* _TASK DETAILS_
Using the data below, copy each line that includes the word "given".

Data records
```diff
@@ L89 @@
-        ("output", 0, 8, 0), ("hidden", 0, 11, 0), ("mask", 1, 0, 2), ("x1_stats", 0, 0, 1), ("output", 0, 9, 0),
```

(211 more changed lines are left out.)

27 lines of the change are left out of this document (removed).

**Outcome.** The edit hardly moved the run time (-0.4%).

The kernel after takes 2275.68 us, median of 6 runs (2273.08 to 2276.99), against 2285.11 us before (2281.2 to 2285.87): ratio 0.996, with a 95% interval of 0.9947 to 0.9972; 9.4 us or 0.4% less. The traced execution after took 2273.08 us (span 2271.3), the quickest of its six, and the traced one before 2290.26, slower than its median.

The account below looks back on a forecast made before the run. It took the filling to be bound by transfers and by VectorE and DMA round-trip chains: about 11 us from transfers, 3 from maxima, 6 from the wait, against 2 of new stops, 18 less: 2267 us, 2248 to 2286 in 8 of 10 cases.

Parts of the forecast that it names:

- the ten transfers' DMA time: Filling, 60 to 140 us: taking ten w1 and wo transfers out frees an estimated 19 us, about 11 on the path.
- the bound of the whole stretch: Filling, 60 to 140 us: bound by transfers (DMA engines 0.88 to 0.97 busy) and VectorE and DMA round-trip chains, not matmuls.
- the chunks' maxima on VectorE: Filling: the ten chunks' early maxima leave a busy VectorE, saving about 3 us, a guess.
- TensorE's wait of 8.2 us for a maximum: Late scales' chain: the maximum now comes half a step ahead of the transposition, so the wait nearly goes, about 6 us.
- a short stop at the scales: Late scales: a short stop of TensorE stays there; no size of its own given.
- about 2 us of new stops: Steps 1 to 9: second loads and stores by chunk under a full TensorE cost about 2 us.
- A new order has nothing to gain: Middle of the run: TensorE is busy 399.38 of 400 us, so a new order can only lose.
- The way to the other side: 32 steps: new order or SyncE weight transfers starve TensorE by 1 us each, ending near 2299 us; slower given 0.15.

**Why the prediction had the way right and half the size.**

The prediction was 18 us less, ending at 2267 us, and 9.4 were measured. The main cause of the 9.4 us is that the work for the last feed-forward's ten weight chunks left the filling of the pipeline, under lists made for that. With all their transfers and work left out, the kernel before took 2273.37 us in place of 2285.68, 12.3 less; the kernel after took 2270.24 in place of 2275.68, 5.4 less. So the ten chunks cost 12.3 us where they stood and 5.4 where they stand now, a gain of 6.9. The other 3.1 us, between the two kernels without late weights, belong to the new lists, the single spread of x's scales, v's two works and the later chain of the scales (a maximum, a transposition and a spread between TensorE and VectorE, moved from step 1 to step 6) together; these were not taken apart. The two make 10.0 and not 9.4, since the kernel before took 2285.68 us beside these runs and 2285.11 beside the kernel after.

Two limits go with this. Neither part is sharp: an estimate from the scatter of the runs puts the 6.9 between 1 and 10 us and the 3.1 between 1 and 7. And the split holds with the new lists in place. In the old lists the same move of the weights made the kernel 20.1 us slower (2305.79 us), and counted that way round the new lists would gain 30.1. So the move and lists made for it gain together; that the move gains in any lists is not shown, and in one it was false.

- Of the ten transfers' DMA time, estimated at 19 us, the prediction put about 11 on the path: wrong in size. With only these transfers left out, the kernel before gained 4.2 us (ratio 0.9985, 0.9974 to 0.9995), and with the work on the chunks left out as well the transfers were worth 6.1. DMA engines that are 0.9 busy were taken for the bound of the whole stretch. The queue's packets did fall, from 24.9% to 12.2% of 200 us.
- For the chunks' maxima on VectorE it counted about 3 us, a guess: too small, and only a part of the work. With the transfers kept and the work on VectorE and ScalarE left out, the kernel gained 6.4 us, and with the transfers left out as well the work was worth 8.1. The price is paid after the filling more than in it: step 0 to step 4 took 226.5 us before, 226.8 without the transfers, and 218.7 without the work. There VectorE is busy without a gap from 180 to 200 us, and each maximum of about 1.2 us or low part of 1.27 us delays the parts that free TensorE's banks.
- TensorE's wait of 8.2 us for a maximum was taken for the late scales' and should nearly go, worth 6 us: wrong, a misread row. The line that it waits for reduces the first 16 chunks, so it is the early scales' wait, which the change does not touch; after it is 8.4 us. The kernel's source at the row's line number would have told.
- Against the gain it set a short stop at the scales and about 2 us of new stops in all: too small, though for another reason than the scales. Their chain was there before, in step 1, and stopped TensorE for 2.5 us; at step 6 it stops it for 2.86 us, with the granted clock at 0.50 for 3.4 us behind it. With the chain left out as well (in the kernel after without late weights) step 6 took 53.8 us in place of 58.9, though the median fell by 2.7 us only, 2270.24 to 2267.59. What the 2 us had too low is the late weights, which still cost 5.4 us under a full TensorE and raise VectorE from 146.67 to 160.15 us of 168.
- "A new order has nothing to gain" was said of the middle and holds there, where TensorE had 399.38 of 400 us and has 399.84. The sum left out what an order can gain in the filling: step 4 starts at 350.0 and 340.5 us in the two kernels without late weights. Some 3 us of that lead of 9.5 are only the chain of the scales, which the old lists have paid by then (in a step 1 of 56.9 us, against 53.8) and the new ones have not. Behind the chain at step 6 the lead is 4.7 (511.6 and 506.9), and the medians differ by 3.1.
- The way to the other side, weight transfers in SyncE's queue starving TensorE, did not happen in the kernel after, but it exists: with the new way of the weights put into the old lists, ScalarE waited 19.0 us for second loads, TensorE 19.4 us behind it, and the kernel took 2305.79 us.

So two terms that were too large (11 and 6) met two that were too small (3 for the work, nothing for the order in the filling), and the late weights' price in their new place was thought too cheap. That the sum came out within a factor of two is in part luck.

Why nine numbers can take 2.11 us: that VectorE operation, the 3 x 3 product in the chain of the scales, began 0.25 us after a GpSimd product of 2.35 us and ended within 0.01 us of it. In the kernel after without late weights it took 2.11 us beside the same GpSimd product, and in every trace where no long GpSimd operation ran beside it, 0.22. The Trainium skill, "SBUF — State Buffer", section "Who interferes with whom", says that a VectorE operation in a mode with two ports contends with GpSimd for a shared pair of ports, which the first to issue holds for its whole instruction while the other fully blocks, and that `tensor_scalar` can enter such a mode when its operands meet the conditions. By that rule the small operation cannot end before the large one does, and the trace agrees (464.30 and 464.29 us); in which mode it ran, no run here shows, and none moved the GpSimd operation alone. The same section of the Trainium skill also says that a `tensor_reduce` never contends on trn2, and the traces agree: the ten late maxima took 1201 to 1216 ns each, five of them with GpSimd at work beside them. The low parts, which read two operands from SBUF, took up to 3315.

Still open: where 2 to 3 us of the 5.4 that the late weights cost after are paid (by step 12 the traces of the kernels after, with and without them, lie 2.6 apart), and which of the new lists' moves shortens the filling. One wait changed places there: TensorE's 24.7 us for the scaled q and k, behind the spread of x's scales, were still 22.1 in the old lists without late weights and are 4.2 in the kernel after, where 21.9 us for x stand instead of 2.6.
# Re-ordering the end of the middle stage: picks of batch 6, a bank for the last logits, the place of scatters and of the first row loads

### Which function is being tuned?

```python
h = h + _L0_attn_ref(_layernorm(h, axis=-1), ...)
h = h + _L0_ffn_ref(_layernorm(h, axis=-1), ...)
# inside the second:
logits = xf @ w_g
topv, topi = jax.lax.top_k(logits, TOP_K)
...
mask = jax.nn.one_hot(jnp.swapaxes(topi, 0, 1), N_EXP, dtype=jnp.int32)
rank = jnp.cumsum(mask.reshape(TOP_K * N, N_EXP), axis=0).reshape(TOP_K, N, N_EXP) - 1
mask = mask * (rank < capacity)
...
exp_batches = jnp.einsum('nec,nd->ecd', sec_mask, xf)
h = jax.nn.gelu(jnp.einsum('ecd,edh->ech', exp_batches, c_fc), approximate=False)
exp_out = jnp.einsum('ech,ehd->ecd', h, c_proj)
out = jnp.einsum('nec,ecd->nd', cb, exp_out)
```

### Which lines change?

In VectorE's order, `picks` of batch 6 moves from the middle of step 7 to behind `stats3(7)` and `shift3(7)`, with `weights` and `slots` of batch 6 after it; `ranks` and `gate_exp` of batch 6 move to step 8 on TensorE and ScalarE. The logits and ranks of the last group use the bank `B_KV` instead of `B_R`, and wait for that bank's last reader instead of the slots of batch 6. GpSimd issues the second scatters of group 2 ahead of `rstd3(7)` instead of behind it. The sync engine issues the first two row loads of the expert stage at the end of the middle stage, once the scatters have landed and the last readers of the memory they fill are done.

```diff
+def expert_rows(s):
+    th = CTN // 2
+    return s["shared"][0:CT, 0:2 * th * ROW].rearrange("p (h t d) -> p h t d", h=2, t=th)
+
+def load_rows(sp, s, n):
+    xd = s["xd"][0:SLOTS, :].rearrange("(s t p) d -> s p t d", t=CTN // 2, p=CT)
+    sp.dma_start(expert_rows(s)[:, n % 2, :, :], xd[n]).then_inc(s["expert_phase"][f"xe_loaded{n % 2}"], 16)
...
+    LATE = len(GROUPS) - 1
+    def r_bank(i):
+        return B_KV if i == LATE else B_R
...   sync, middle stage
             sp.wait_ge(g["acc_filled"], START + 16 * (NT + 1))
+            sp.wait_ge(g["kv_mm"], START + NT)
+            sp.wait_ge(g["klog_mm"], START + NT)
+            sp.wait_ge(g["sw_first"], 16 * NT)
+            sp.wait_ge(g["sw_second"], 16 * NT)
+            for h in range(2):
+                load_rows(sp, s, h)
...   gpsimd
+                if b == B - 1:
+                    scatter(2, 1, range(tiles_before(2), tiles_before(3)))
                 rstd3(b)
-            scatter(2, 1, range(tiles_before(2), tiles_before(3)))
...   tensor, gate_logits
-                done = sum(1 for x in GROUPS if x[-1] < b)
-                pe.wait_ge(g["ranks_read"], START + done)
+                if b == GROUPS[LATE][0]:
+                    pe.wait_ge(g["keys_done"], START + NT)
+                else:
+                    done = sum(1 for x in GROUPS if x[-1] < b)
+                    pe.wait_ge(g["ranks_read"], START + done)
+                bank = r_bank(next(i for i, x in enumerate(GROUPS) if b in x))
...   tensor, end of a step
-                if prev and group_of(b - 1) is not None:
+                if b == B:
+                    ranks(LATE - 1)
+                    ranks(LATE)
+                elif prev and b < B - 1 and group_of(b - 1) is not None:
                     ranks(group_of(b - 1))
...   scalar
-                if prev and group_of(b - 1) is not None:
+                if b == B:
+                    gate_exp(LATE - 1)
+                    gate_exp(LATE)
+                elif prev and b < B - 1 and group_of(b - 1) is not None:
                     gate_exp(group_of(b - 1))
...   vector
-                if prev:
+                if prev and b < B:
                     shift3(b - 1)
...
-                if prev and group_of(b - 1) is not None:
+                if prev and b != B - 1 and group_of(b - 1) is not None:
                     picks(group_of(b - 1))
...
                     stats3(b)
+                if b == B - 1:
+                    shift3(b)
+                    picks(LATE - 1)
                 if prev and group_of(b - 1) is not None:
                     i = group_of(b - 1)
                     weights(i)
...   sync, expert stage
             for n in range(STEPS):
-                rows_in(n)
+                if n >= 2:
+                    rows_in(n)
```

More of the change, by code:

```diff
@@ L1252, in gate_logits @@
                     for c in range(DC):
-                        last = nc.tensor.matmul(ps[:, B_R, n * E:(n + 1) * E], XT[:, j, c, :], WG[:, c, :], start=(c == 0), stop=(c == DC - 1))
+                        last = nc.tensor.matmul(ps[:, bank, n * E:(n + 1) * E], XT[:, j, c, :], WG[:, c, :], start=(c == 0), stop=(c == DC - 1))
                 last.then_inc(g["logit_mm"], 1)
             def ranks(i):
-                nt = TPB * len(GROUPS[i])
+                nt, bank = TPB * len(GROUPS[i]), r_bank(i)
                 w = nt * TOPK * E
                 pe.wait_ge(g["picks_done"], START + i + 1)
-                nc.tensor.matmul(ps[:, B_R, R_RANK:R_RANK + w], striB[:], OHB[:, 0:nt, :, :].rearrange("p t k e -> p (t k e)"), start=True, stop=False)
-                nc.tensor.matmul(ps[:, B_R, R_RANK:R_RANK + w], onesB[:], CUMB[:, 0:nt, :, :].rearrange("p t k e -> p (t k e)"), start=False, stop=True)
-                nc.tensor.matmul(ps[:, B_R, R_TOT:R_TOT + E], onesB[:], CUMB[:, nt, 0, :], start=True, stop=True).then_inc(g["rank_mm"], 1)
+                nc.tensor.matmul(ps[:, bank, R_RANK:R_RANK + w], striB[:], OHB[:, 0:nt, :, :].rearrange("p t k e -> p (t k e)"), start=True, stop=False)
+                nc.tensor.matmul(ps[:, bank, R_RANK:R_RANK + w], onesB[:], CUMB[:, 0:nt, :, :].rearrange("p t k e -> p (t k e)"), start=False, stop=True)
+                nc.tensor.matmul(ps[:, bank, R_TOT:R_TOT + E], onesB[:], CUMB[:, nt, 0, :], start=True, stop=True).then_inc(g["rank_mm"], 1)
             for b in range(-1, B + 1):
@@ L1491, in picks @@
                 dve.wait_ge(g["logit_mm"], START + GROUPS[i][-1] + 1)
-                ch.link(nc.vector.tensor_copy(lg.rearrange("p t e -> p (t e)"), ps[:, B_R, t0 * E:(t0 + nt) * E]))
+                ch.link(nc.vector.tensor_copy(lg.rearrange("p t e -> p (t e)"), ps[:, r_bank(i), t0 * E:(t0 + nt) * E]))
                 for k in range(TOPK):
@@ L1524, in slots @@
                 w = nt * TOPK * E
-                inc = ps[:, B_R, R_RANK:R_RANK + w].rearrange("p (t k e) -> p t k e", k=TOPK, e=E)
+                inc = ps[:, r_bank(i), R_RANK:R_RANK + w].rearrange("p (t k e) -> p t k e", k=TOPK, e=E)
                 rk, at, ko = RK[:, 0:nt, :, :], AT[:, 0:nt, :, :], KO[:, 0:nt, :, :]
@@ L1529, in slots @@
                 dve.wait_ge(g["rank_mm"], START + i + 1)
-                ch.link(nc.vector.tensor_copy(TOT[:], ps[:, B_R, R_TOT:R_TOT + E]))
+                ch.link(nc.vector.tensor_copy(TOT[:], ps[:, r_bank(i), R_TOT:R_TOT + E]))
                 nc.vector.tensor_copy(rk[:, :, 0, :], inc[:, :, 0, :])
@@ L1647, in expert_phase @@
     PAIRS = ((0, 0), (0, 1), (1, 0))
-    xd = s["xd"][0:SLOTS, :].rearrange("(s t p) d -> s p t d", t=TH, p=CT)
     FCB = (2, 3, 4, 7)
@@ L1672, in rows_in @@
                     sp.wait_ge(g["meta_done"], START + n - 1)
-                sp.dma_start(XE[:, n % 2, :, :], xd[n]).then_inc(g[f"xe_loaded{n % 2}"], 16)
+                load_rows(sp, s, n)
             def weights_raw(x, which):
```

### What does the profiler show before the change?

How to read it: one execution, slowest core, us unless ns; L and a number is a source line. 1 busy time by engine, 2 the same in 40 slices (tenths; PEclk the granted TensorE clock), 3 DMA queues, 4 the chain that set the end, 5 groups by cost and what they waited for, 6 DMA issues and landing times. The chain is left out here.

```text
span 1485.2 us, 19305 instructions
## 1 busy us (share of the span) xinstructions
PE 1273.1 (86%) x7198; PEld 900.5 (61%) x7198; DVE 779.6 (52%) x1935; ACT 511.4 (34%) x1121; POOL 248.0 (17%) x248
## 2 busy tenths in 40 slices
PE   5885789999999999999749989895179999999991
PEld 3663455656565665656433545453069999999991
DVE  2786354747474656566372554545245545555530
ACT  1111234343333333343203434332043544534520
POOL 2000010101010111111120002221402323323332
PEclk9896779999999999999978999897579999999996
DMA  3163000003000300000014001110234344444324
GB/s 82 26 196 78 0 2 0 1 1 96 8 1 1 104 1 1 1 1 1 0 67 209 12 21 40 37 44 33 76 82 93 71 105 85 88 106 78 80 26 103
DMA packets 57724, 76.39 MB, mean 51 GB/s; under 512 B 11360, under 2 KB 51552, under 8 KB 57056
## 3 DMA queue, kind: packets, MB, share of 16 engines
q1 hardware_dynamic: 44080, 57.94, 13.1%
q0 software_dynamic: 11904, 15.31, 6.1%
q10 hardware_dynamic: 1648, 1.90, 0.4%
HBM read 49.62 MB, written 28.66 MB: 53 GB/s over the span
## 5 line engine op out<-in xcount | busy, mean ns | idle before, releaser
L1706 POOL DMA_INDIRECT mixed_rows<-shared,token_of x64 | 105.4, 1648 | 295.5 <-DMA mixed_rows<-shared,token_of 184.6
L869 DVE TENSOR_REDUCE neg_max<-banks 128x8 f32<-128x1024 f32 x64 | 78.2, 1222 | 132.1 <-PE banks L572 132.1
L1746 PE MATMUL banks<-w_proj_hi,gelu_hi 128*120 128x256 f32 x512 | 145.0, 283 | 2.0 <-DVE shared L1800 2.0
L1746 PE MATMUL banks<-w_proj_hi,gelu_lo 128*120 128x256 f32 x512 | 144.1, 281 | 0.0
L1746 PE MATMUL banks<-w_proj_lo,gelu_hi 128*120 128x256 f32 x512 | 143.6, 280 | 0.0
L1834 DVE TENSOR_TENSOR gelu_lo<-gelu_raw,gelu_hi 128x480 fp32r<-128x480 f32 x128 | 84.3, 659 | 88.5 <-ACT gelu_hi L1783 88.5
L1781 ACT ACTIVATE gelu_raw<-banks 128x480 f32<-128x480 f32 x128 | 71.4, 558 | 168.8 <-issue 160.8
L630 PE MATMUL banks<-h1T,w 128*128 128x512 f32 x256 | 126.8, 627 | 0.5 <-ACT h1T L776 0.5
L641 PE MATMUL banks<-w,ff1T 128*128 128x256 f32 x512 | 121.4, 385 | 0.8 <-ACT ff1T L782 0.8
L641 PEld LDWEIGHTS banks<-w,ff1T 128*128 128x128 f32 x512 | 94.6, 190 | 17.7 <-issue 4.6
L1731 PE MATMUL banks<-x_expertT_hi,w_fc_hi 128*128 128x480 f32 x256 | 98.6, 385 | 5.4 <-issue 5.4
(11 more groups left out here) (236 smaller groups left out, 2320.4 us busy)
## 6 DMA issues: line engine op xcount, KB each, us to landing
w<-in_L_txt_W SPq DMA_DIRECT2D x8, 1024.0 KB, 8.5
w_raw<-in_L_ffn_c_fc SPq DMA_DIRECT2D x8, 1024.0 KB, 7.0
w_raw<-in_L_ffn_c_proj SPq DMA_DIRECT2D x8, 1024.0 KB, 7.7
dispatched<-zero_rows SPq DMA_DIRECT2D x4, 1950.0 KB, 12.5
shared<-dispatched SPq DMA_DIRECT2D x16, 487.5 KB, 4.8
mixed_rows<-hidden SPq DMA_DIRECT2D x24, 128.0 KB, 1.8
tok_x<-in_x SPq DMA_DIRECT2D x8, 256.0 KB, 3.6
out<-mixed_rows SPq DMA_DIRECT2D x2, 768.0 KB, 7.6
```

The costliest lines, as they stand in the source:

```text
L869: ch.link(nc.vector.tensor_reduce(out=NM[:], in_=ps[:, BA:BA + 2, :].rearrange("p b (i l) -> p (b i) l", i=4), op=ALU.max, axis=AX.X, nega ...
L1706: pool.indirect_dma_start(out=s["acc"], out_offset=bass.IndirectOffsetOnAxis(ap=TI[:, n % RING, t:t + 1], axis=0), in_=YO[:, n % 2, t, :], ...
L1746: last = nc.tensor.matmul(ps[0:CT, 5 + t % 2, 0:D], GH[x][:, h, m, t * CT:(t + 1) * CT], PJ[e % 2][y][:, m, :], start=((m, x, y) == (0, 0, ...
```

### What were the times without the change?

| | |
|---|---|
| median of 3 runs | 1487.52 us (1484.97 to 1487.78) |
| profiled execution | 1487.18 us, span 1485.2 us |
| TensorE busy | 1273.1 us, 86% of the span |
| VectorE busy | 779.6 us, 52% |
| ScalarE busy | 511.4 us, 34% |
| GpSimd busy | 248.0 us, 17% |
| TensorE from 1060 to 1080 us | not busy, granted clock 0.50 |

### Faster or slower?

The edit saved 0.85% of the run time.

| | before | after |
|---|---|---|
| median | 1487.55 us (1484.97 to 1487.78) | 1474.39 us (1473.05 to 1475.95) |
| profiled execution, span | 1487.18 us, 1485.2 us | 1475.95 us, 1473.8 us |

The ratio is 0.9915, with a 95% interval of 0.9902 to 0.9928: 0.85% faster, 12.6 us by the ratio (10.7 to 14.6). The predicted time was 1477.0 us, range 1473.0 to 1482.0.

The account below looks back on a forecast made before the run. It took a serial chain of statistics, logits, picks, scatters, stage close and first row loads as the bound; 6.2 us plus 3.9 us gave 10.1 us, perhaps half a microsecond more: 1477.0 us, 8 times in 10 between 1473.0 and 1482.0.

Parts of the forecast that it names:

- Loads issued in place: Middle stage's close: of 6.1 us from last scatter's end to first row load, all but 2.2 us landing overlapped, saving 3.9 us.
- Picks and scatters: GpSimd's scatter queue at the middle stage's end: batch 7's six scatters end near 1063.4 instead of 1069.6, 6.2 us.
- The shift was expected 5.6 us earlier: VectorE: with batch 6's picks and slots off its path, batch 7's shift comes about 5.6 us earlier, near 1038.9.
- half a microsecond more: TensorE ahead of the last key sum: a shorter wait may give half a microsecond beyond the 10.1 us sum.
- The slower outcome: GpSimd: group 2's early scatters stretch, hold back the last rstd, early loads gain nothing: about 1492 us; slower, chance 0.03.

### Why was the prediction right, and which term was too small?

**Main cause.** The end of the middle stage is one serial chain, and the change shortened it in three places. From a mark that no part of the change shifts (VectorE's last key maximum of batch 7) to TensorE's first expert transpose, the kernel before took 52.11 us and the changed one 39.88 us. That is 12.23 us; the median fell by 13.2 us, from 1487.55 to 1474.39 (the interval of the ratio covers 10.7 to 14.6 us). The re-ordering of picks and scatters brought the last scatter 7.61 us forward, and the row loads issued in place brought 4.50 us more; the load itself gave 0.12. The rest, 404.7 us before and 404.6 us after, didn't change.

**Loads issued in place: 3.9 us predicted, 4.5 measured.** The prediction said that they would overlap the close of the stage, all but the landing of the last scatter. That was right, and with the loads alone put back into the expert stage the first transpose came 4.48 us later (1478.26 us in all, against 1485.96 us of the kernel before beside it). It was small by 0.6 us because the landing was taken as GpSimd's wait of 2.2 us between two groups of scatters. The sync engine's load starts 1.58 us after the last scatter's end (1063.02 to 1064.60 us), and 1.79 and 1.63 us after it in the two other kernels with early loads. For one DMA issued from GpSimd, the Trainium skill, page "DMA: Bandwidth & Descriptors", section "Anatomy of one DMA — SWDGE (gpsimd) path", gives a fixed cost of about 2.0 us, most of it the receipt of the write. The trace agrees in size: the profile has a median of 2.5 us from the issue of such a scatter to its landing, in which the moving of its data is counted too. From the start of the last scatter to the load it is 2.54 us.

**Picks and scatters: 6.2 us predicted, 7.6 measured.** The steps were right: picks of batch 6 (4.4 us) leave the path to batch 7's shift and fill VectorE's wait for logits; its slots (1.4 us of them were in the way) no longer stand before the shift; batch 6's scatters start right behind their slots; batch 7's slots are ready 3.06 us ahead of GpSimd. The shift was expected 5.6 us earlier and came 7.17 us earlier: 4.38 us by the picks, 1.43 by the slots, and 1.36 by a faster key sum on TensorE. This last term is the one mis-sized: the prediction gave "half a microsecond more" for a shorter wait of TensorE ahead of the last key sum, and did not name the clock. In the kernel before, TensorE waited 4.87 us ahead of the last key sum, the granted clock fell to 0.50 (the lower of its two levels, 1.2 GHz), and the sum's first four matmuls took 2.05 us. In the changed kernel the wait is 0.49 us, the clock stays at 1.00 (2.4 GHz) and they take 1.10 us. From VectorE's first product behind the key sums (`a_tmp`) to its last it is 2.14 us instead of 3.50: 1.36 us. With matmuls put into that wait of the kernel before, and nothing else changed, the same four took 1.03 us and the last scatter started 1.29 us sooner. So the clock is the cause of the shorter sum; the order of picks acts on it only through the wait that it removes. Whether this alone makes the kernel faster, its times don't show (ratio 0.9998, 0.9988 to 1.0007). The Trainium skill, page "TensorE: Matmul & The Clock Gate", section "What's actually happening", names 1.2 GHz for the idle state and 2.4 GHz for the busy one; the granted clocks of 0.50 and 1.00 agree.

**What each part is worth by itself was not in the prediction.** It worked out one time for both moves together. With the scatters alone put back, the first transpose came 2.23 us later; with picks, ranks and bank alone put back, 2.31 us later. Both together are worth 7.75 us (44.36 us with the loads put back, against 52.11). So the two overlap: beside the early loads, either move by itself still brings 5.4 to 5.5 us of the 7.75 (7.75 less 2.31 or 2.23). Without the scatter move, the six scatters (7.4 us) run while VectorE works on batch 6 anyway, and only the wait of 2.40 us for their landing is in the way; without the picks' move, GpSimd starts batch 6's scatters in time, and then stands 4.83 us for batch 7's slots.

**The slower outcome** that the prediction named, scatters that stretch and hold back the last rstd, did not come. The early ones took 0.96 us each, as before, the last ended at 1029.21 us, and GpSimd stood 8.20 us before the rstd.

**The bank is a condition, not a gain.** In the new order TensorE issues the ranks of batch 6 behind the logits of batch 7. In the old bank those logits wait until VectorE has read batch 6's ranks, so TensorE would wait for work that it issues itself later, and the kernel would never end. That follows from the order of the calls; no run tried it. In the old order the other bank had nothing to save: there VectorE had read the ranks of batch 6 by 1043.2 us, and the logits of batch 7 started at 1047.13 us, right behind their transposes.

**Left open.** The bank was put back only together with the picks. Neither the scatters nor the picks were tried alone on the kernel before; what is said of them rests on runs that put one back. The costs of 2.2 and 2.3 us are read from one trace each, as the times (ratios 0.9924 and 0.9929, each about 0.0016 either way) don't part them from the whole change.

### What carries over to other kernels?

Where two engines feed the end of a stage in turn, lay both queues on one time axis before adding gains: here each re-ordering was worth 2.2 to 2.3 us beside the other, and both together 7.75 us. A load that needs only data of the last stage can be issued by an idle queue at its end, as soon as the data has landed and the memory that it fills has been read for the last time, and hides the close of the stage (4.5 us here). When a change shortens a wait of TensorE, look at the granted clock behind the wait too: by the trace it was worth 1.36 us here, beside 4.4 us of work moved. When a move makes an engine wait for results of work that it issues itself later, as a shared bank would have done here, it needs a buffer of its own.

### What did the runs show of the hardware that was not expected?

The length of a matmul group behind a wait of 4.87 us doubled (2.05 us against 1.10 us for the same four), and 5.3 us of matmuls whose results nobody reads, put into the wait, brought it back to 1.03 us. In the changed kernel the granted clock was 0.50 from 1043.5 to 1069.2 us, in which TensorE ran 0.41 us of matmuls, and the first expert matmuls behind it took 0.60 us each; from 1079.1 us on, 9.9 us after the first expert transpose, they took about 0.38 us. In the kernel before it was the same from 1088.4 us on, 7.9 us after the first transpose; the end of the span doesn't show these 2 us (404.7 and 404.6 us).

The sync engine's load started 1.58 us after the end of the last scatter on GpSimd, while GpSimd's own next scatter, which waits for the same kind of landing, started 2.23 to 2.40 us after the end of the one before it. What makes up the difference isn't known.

* _RESULT OF THE TASK_
- a short stop at the scales: Late scales: a short stop of TensorE stays there; no size of its own given.
- The way to the other side: 32 steps: new order or SyncE weight transfers starve TensorE by 1 us each, ending near 2299 us; slower given 0.15.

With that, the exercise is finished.